Mencicipinya adalah tentang rasa gurih dengan manis yang samar. Cocok bagi lidah banyak orang.
Tentu, tidak lupa kamu kepadanya akan mengecrutkan --menambahkan-- kecap manis. Begitu banyak kecap sehingga nasi goreng menjadi berwarna hitam dengan rasa manis banget.
Ya, sudah. Kecuali pada awal-awal saja aku protes, kemudian aku tidak lagi berbuat demikian. Menerima bahwa kamu dan aku berbeda selera, namun bersepakat: kita adalah satu yang tak terpisahkan.
Dari semua, aku paling ingat kejadian terakhir. Peristiwa di mana sang penjual bergegas ke warung kelontong demi memenuhi permintaanmu.
Kamu meminta sesuatu yang barangkali tidak tersedia di warung Padang. Kecap manis!
Tahu dong, bagaimana cita rasa masakan Padang? Aku adalah penggemar beratnya. Gurih, pedas, bersantan yang semua membuat seleraku bangun.
Tidak mengherankan, saat menyantap gulai kepala kakap aku bisa menambah nasi putih kering tanpa kuah, kecuali lado ijo alias sambal cabai hijau, sampai dua kali.Â
Kalau tidak ingat umur, tambahan satu nasi lagi akan aku teriakkan kepada penjual, "Uda, tambuah nasi ciek! --abang/mas/kakak, tambah nasi satu!"

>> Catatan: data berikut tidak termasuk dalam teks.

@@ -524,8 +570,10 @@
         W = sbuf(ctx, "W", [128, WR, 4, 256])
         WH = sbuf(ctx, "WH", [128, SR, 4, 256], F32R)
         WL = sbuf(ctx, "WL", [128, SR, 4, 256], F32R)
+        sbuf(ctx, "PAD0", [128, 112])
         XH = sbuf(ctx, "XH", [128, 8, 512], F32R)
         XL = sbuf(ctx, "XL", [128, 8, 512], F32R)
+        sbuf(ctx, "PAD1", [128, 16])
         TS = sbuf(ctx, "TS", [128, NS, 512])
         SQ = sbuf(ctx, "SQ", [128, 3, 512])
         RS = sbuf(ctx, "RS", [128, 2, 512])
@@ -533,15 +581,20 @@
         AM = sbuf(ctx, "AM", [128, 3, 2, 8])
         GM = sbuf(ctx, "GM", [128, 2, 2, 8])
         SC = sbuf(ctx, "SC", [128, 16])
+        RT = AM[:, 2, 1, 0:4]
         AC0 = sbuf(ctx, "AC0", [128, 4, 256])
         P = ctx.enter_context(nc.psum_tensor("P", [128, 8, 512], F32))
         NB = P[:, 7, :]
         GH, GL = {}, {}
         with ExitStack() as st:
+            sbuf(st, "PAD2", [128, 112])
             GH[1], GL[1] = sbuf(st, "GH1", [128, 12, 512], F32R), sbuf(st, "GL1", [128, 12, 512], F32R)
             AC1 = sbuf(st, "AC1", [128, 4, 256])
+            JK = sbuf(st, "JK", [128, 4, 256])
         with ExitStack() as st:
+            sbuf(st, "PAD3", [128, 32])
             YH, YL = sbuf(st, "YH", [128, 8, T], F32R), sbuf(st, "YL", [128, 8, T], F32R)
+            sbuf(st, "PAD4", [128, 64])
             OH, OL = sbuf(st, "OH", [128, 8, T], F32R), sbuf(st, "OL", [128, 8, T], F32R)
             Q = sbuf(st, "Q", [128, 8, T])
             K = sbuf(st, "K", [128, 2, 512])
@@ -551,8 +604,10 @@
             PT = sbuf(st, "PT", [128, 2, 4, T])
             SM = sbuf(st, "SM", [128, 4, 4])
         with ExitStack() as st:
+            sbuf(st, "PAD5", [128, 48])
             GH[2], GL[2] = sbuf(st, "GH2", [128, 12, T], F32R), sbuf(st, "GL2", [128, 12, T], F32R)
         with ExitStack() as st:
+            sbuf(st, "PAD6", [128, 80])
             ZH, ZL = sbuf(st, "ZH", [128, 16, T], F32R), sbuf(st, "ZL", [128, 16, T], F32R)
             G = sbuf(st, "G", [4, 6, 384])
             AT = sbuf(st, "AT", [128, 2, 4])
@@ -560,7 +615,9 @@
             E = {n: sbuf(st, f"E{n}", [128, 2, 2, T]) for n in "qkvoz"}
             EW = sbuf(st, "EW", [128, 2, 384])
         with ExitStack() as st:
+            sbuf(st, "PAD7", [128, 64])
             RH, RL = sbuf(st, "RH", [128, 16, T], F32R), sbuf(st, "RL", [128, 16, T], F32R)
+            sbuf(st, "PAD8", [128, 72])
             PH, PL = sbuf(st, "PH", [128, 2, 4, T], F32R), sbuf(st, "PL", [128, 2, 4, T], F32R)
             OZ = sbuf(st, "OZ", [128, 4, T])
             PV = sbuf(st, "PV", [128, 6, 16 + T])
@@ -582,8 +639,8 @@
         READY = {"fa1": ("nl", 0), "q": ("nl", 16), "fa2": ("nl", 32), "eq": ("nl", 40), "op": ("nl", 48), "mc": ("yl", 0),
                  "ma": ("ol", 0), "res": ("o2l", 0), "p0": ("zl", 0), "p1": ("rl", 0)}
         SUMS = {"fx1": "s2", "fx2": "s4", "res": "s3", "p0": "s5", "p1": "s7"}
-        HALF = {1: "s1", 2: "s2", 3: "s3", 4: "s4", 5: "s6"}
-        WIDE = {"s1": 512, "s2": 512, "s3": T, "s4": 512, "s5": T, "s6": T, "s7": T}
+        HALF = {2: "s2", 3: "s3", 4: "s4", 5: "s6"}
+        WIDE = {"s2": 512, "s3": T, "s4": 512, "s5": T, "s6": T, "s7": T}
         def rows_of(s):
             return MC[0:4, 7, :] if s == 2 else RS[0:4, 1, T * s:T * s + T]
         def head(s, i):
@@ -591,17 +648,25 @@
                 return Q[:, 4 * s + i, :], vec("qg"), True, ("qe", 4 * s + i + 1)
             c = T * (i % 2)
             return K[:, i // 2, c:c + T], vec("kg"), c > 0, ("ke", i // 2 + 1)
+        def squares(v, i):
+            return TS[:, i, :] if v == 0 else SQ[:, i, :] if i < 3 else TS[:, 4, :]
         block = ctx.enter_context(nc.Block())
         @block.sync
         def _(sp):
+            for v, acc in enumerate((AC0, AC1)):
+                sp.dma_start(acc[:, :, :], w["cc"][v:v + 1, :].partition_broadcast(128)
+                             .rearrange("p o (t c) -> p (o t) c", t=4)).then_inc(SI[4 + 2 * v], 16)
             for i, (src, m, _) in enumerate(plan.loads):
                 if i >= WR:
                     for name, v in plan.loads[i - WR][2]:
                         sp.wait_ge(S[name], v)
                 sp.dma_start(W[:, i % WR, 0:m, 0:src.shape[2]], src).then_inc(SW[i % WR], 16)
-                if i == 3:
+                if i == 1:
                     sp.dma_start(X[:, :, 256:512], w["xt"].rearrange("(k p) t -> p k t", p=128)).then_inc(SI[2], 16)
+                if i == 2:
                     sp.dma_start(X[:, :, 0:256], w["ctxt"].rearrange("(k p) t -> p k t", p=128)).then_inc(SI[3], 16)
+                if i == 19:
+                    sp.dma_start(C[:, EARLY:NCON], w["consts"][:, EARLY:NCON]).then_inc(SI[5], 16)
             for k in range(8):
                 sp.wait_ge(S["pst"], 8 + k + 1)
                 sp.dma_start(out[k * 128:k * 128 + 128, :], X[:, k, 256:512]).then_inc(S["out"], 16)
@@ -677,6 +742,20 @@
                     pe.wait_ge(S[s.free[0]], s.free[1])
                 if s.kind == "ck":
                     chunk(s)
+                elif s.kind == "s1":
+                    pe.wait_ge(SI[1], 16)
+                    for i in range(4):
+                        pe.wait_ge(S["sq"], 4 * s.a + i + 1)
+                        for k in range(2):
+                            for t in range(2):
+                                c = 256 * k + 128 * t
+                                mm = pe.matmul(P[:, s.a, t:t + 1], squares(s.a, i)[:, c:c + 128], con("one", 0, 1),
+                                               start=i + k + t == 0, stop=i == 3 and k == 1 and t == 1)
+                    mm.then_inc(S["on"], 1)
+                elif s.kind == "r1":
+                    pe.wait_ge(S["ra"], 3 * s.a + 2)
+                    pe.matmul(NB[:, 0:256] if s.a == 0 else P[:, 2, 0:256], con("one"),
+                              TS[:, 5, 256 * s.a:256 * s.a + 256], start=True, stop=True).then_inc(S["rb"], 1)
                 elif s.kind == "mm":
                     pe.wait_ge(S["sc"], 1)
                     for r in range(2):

Nasi juga terasa kurang ketika menyantap dendeng batokok. Ah, sambalnya luar biasa. Aku mengecap rasa kelapa yang kuat. Minyak kletik. Entah bagaimana cara mengolahnya, yang pasti rasanya enak tiada bandingnya.

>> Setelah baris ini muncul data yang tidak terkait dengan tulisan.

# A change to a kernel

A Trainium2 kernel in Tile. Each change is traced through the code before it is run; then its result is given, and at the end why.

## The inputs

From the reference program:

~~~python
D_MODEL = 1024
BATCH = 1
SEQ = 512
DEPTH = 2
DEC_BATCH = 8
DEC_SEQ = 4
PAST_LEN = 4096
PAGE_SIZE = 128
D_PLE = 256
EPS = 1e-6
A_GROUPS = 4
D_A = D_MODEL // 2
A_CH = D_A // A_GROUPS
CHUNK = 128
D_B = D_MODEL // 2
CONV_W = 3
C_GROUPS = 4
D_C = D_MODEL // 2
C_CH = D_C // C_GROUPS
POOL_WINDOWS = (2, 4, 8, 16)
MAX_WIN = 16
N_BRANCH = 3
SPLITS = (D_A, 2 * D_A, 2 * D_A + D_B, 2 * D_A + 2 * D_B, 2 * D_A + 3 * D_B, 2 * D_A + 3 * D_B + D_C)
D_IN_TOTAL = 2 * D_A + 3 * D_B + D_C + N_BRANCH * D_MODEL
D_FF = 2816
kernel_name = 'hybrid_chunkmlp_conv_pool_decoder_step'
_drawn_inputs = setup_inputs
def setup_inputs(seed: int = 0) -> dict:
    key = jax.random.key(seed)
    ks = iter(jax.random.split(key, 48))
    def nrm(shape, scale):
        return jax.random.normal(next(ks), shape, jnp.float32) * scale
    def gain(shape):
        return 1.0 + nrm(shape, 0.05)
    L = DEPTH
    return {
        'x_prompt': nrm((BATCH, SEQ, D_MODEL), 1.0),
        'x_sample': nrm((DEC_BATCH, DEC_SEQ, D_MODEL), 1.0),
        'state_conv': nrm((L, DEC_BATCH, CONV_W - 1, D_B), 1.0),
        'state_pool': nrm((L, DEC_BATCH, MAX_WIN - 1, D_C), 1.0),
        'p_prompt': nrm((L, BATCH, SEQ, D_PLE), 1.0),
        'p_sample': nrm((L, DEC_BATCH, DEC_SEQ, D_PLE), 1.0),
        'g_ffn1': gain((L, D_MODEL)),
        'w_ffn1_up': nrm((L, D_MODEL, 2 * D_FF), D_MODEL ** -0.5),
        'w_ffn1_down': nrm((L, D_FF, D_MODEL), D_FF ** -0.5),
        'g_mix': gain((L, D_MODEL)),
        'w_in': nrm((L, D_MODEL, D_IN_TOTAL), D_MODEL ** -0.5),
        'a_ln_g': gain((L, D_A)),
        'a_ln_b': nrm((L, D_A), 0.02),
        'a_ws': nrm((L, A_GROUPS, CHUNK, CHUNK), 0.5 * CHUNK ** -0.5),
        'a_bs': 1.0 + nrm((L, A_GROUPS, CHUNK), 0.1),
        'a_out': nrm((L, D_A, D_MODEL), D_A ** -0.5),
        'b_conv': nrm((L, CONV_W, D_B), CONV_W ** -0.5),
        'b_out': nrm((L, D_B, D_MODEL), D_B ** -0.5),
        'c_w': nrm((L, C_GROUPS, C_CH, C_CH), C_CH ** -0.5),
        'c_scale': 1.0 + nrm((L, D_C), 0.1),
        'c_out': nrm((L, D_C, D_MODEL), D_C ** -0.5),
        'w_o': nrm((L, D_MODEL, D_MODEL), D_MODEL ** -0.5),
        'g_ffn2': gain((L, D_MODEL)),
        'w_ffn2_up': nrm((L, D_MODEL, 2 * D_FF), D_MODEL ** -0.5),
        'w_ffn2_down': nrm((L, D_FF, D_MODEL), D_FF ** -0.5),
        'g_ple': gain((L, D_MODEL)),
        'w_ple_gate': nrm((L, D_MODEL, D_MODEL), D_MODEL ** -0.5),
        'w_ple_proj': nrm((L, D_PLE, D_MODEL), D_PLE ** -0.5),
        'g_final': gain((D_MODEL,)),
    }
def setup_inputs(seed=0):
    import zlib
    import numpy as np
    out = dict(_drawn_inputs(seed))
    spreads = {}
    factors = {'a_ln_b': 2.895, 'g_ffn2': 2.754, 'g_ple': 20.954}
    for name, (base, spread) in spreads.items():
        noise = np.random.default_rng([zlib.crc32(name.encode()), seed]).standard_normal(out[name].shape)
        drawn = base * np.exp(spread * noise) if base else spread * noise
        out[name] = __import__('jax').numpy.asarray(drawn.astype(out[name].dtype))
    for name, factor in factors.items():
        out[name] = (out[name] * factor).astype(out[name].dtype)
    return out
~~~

Seperti biasa, aku tahu persis, kamu akan menyiramkan kecap ke atas nasi Padang, apa pun lauknya.
Kamu tidak pernah peduli bagaimana pegawai rumah makan Padang melihatmu dengan takjub. Atau pengunjung memandang dengan ganjil memerhatikan caramu menikmati nasi Padang.